The article mentions that this is the second time in less than a year that someone’s lost a finger in that machine. Someone needs to look into that.
I dunno, it seems pretty bizarre that something (anything) could fall into a food delivery machine and be served so fast that nobody could stop the machine or inform the server that a foreign object is in the food. If this was a pen cap, paperclip or nametag, would that all get served up too? It’s also the second time a person lost a body part in that machine.
Methinks the management is not really up to snuff.
I wonder if Stowers thought for even a second that coldly insisting on hanging on to a piece of SOMEONE ELSE’S BODY might open him up to a lawsuit of his own.
Just for his mean-spiritedness, I’d love to see the two suits cancel out to zero gain for either party.
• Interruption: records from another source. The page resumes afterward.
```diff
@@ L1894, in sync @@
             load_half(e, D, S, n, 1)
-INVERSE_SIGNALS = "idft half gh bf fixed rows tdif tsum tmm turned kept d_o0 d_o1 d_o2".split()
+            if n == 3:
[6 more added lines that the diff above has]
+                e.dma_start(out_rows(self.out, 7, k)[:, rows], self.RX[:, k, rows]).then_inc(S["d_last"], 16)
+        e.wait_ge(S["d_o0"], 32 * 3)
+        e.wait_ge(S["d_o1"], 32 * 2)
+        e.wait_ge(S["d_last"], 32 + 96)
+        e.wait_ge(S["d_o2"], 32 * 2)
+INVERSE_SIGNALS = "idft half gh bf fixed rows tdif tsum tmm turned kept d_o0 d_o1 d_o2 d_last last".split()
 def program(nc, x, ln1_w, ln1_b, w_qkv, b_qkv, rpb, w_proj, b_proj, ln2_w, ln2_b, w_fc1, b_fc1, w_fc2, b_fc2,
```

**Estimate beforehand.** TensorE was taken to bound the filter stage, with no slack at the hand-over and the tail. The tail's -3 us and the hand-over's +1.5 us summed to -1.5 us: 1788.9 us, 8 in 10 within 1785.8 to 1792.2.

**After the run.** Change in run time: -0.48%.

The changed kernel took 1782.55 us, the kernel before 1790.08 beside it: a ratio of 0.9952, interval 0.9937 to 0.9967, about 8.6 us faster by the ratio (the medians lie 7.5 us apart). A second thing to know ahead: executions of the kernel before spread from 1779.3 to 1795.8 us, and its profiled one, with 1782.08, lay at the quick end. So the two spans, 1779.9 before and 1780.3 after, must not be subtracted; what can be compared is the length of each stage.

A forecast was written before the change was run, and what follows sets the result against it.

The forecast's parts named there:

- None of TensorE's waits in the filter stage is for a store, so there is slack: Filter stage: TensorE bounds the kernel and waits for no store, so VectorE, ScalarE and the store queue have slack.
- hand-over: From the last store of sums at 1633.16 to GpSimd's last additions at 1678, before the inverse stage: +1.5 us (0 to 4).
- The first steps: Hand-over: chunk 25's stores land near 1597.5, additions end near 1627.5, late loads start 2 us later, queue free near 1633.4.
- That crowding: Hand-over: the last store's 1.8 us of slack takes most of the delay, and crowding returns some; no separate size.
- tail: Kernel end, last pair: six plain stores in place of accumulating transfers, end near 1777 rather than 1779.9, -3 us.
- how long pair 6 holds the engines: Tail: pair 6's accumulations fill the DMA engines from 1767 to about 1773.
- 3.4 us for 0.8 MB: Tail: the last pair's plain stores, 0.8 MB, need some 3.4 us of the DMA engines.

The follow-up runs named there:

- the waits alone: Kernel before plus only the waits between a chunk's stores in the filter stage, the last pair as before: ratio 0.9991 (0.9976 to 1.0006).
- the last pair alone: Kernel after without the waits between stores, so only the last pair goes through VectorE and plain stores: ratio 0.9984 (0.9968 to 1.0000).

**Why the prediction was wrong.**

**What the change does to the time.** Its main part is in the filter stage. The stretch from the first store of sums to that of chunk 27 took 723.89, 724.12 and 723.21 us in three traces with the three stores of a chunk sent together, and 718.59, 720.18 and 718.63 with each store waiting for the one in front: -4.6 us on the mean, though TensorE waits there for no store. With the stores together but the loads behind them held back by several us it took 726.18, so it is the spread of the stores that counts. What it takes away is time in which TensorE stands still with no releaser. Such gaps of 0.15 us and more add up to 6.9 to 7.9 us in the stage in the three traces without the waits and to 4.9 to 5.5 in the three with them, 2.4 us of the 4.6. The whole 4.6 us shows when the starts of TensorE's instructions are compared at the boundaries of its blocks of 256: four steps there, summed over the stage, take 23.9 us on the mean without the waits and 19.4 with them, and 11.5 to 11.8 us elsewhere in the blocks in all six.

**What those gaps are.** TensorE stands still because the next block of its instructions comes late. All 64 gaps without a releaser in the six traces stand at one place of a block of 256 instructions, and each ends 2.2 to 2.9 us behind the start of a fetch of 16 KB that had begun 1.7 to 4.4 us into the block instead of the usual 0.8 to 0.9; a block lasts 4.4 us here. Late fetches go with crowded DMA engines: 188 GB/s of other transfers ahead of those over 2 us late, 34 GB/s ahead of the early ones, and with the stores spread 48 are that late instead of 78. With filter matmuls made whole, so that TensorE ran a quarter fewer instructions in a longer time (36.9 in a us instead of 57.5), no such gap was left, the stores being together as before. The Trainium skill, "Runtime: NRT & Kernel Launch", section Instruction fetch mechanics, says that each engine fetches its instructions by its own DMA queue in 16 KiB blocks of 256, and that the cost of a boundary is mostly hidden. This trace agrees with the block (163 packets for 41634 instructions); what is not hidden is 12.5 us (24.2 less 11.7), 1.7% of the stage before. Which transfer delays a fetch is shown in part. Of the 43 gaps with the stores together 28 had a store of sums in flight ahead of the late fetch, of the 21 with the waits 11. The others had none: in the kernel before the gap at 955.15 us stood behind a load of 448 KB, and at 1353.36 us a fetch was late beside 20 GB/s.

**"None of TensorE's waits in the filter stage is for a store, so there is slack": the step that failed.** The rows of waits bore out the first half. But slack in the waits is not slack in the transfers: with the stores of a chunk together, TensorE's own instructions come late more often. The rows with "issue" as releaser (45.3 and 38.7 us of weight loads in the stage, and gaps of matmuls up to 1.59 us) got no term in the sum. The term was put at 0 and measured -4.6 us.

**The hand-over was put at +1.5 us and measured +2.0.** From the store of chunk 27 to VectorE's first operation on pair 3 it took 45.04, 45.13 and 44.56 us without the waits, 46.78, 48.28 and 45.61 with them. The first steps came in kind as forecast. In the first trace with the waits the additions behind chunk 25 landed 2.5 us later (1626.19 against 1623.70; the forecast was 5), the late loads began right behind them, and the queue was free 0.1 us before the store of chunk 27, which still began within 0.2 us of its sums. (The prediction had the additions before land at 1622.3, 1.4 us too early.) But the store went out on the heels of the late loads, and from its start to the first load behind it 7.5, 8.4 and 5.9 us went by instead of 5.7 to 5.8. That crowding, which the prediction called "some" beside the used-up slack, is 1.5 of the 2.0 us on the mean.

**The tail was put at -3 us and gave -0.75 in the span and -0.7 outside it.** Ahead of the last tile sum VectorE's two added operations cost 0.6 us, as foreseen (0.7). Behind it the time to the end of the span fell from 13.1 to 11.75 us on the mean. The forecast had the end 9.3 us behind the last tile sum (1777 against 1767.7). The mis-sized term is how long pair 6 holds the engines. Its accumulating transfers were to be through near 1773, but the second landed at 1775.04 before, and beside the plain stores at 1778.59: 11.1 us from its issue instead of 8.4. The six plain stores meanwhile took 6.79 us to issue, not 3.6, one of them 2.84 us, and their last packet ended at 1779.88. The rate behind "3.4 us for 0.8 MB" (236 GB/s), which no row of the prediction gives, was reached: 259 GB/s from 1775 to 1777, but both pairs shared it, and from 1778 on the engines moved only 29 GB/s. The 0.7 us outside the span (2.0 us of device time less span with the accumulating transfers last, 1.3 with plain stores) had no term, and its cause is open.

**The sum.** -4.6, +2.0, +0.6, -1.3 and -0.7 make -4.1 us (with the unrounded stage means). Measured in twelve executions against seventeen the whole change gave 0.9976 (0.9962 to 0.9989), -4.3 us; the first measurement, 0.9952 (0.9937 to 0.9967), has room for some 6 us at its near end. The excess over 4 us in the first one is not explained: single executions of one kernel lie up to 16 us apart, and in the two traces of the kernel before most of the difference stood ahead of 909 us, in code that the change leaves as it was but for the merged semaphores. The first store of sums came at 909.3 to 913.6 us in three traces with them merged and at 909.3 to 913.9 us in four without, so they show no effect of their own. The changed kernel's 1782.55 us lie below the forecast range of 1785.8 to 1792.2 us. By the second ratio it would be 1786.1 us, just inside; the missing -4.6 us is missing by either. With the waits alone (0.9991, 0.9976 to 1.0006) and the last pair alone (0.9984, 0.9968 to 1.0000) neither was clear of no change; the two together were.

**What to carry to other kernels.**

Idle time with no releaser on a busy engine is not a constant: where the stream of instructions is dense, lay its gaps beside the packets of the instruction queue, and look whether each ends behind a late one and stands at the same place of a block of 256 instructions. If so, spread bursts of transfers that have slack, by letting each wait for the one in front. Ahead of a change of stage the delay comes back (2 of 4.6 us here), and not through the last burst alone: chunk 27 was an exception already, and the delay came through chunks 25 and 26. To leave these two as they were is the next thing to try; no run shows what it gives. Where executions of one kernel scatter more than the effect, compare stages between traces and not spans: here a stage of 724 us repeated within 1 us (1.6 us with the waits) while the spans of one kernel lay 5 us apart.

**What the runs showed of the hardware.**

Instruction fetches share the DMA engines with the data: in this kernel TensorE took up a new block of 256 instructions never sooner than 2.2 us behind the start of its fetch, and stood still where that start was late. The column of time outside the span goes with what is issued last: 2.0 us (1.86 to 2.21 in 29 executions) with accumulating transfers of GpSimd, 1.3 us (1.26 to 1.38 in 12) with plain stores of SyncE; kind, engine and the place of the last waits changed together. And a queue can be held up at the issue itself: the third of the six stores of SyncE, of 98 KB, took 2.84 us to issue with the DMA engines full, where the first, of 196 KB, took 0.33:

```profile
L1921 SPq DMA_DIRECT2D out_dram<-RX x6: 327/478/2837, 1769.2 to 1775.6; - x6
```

But that would be fair, and we know the tort system always moves in the direction that will take it the quickest away from fairness and common sense.
We don’t know that it wasn’t. Until we get a clearer report of how much time elapsed, what the setup is there, and whatever other factors were in play, I’m hesitant to throw any blame.
Sometimes the pain from losing a body part can be so tremendous that the brain can’t comprehend it immediately. I’ve heard of people who lost entire arms in shark attacks and car wrecks who didn’t realize their arm was missing until they looked down and saw that it was gone. The kid could have been slinging custard for five minutes before he got a good look at his hand.
I can understand this if Stowers and the store sued each other, but how is it ‘fair’ to the kid who lost the tip of his finger and may have lost the chance to have it reattached by the meanspirited asshole’s deciding to hold onto it?